> _WORK INSTRUCTION_:
Where the string "times" shows up in a line of the records, copy that line.

Records from a data source:
↓

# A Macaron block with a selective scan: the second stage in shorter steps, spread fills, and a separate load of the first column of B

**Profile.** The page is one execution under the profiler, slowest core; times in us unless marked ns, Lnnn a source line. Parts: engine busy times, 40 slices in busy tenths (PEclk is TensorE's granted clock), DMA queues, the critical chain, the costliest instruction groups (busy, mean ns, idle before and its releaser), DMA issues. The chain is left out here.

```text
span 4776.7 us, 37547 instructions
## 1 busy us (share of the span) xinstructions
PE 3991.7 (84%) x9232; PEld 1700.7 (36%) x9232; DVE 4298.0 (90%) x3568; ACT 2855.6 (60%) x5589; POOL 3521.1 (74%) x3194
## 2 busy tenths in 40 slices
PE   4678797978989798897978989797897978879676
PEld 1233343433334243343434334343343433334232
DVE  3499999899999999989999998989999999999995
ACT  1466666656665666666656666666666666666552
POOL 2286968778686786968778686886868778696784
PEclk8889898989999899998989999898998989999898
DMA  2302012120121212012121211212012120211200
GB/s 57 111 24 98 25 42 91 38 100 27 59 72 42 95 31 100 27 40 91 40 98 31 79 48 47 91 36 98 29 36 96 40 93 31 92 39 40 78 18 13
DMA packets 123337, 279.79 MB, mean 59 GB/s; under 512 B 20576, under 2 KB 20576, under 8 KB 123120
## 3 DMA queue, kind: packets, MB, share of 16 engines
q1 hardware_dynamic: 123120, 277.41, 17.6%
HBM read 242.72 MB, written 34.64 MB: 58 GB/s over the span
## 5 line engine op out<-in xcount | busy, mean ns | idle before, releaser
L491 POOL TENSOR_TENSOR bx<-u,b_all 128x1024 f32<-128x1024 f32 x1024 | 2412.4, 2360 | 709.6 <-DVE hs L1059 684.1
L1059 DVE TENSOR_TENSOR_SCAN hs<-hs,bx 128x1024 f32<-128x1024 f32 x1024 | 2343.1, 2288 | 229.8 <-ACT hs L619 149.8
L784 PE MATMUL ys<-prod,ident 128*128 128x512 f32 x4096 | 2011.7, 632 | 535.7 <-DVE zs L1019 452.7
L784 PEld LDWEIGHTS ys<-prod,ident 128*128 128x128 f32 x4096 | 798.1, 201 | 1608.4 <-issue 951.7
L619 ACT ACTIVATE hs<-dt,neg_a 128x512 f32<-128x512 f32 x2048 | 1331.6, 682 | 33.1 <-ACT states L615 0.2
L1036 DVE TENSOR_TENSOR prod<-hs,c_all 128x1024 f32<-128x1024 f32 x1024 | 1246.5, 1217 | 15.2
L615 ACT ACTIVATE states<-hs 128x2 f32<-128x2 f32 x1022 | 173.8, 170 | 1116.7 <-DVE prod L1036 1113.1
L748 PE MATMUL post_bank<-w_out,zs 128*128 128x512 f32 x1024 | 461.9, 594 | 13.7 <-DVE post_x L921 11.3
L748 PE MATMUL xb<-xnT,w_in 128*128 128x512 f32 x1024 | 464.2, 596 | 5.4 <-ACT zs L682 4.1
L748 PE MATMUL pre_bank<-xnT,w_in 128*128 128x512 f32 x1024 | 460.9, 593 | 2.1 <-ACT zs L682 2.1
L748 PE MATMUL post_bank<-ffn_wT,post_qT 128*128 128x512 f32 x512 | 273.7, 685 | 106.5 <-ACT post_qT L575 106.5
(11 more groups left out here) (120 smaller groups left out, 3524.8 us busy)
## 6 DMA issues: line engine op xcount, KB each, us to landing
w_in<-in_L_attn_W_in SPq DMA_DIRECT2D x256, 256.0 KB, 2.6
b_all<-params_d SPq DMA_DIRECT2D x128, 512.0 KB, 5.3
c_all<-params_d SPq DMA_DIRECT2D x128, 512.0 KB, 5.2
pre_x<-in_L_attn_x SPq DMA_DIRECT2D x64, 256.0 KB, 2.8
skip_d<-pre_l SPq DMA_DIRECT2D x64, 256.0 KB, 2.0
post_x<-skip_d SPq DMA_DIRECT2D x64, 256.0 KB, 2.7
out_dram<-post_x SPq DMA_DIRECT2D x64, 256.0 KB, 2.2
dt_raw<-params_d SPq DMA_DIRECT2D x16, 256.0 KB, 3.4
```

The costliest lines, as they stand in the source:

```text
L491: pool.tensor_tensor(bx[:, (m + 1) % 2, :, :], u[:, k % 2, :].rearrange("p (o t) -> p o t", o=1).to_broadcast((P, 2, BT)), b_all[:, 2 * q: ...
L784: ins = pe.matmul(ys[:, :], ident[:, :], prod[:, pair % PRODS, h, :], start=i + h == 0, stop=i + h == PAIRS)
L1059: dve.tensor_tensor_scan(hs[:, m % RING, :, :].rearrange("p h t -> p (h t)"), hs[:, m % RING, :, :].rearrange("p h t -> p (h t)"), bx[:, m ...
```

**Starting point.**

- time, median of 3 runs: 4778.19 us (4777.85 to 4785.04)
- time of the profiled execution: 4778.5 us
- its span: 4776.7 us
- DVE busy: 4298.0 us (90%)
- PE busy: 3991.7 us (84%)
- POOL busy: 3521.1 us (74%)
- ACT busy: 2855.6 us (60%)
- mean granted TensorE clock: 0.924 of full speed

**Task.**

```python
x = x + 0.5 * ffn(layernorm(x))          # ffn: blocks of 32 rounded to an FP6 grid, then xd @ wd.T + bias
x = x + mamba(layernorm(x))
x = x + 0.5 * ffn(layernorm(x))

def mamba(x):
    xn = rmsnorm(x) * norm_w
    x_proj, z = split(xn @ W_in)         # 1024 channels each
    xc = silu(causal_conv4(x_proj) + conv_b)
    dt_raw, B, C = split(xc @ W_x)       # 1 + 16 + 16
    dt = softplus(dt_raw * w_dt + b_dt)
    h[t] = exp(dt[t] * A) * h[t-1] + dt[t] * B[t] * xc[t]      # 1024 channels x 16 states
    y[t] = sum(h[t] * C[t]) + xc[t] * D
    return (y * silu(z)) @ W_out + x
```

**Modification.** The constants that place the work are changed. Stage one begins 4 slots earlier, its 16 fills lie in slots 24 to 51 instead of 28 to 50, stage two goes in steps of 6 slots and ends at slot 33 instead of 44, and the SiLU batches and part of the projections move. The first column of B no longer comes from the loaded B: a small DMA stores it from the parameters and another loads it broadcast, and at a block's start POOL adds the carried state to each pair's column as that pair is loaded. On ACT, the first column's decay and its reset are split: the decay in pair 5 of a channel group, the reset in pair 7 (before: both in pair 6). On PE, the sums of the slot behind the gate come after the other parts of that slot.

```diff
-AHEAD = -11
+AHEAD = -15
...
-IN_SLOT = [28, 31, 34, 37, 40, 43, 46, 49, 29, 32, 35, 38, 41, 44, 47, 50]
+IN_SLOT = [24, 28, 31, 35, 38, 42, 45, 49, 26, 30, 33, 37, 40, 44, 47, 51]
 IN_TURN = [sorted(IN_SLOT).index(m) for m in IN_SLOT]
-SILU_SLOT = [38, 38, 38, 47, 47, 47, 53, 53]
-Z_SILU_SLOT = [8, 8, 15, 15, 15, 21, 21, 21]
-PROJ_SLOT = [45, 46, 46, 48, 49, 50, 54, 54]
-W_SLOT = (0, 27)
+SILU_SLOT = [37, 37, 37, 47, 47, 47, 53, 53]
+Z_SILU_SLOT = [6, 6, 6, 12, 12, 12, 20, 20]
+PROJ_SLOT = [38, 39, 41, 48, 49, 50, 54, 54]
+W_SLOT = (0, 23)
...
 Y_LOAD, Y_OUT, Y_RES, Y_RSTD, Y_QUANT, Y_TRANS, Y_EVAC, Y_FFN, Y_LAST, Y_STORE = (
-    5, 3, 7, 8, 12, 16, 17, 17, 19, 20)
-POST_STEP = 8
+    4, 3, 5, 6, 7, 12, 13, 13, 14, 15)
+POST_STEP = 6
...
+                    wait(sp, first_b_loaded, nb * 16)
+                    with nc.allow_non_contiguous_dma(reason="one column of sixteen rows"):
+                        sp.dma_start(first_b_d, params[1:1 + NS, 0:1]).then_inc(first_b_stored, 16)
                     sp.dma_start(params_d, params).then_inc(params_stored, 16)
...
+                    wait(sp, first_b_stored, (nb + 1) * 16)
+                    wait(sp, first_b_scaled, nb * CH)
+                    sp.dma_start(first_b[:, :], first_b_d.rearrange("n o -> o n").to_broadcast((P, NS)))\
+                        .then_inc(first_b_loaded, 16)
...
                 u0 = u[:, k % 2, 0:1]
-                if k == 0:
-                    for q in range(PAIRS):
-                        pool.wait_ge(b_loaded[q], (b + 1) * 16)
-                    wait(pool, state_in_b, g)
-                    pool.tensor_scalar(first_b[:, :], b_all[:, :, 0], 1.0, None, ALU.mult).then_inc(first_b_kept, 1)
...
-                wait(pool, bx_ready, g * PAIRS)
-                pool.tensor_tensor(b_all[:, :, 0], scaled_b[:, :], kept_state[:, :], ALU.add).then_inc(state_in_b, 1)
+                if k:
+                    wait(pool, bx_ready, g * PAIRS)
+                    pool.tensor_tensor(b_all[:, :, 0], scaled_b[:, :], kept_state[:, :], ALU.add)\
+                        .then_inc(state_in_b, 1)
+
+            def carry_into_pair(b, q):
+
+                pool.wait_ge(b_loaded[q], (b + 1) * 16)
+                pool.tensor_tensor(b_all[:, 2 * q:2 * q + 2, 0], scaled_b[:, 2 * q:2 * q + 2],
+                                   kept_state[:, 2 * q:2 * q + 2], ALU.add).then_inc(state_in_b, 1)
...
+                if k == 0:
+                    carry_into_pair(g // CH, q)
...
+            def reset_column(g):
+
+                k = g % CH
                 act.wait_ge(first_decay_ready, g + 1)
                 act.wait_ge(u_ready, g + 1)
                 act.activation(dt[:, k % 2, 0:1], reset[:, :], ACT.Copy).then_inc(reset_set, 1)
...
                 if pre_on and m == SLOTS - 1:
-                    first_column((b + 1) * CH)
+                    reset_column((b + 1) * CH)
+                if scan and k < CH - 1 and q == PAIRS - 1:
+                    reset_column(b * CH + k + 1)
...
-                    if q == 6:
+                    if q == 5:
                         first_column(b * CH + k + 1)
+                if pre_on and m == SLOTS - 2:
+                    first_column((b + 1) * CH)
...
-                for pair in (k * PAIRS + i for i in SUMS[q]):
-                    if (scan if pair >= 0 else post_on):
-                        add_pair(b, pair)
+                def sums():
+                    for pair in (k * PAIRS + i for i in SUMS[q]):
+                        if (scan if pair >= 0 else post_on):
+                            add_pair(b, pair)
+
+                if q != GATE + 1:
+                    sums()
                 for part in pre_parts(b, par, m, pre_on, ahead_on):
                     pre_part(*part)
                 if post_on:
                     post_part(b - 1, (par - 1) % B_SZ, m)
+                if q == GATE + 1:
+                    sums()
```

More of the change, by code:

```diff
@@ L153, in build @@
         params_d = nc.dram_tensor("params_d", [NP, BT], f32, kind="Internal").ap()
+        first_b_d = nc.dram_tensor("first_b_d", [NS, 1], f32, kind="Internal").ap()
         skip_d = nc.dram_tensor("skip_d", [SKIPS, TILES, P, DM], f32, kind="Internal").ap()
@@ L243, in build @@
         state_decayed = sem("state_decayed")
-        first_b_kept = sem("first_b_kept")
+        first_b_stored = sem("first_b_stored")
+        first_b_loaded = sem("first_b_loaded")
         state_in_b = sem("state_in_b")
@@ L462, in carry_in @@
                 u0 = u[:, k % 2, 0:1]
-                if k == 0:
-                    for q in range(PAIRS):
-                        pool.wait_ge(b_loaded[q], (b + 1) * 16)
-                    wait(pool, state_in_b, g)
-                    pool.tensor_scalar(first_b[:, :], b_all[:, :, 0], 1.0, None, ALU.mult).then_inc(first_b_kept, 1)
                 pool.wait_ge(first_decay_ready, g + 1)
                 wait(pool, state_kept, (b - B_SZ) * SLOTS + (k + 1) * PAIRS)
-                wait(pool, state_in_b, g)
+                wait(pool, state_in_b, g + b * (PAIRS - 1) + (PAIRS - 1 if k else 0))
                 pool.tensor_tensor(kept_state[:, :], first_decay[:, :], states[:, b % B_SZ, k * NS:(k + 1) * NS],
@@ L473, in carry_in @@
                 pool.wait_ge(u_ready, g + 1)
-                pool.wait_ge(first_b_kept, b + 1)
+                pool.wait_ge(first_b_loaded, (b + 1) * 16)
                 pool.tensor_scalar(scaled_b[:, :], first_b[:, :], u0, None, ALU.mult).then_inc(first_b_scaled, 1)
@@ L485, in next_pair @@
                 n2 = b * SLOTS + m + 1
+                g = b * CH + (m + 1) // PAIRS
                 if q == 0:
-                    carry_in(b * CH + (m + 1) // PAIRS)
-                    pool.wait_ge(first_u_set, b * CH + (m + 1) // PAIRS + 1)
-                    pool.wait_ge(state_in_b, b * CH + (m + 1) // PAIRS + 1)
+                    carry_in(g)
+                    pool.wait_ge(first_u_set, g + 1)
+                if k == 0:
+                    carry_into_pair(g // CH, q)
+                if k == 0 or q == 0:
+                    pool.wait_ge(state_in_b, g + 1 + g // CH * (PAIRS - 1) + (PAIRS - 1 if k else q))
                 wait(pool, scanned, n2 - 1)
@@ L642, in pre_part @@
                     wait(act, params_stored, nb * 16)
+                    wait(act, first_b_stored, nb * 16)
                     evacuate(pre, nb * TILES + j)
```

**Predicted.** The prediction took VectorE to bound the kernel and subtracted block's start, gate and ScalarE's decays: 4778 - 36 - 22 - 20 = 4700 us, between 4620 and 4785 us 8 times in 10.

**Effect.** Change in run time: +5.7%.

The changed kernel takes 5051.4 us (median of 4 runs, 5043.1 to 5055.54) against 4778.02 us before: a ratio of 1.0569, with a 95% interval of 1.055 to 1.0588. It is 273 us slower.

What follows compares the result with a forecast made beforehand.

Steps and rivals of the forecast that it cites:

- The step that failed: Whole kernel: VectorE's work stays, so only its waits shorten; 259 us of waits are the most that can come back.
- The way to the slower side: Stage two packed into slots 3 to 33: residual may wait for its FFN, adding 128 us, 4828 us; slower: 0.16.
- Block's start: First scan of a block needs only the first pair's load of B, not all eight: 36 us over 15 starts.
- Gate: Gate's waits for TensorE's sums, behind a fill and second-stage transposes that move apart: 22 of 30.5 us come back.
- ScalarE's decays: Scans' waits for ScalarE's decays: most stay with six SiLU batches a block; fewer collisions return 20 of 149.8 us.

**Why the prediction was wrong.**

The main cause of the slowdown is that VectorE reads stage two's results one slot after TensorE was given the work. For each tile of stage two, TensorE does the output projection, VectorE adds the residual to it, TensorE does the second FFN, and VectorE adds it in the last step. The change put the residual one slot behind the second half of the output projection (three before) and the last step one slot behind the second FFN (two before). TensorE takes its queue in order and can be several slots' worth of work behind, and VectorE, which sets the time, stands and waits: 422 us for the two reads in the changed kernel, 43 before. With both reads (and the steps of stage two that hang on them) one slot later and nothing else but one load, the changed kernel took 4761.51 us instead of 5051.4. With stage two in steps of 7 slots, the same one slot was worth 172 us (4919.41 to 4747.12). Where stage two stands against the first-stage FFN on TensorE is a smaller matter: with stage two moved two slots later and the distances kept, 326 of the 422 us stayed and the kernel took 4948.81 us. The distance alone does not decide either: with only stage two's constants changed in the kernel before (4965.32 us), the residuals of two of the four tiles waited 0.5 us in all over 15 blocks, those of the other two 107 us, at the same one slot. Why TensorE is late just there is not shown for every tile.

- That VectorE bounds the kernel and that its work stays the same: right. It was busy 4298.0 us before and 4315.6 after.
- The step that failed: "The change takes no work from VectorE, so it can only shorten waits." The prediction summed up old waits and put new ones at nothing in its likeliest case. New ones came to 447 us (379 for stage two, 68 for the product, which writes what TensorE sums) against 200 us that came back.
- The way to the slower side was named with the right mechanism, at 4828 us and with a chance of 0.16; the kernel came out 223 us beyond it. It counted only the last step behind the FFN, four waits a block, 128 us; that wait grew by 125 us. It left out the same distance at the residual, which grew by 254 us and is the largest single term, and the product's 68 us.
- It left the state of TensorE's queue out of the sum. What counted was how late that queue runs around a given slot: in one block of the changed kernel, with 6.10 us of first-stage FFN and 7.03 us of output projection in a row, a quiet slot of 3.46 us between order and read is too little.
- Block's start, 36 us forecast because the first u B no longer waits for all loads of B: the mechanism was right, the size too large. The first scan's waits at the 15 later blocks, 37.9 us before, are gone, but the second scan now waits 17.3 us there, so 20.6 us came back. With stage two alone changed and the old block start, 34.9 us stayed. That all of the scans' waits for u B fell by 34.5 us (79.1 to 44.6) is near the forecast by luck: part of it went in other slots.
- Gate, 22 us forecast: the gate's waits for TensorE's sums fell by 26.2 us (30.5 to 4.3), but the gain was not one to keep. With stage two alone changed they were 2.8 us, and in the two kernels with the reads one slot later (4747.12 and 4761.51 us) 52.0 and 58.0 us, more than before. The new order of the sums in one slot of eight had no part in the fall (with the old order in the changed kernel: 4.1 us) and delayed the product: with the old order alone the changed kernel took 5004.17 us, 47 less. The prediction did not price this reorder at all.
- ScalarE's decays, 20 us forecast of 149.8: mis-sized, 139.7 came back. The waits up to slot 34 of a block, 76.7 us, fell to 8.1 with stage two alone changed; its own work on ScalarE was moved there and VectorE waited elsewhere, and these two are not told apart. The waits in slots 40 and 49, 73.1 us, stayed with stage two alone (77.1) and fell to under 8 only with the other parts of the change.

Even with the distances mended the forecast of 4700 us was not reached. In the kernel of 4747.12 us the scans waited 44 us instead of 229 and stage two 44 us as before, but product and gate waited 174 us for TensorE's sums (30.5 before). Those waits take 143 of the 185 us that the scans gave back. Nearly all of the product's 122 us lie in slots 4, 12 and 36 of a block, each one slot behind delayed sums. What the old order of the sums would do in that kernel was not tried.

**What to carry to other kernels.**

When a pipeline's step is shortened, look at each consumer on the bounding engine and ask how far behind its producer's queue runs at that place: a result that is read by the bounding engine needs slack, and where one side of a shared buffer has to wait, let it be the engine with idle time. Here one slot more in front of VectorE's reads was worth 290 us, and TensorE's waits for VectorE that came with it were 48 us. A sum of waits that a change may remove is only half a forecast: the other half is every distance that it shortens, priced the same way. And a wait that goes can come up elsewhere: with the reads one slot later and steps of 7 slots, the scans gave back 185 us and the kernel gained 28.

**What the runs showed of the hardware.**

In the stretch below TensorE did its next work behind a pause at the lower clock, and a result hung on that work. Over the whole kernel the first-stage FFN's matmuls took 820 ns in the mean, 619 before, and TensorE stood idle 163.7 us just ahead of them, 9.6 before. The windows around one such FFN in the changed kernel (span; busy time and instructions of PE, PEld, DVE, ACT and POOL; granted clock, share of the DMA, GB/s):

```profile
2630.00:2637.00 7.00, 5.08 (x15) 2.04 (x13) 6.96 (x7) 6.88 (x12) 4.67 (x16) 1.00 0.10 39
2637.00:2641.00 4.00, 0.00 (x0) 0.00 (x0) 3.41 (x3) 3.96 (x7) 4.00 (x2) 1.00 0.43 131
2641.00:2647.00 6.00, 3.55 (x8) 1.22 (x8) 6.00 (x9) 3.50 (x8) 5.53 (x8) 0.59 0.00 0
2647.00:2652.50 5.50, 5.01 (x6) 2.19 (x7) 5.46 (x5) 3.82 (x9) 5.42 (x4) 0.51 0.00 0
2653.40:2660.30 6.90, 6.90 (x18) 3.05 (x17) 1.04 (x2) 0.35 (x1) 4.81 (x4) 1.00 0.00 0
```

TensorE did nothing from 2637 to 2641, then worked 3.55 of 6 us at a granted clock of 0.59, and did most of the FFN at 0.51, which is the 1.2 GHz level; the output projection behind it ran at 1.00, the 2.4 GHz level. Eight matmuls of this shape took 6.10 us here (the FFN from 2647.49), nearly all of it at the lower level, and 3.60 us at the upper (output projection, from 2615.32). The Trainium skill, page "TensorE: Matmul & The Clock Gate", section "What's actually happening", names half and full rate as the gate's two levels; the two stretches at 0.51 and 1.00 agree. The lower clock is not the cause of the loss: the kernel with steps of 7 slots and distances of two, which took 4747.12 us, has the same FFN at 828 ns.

↑

> _SOLVED EXERCISE_:
**Profile.** The page is one execution under the profiler, slowest core; times in us unless marked ns, Lnnn a source line. Parts: engine busy times, 40 slices in busy tenths (PEclk is TensorE's granted clock), DMA queues, the critical chain, the costliest instruction groups (busy, mean ns, idle before and its releaser), DMA issues. The chain is left out here.
**Predicted.** The prediction took VectorE to bound the kernel and subtracted block's start, gate and ScalarE's decays: 4778 - 36 - 22 - 20 = 4700 us, between 4620 and 4785 us 8 times in 10.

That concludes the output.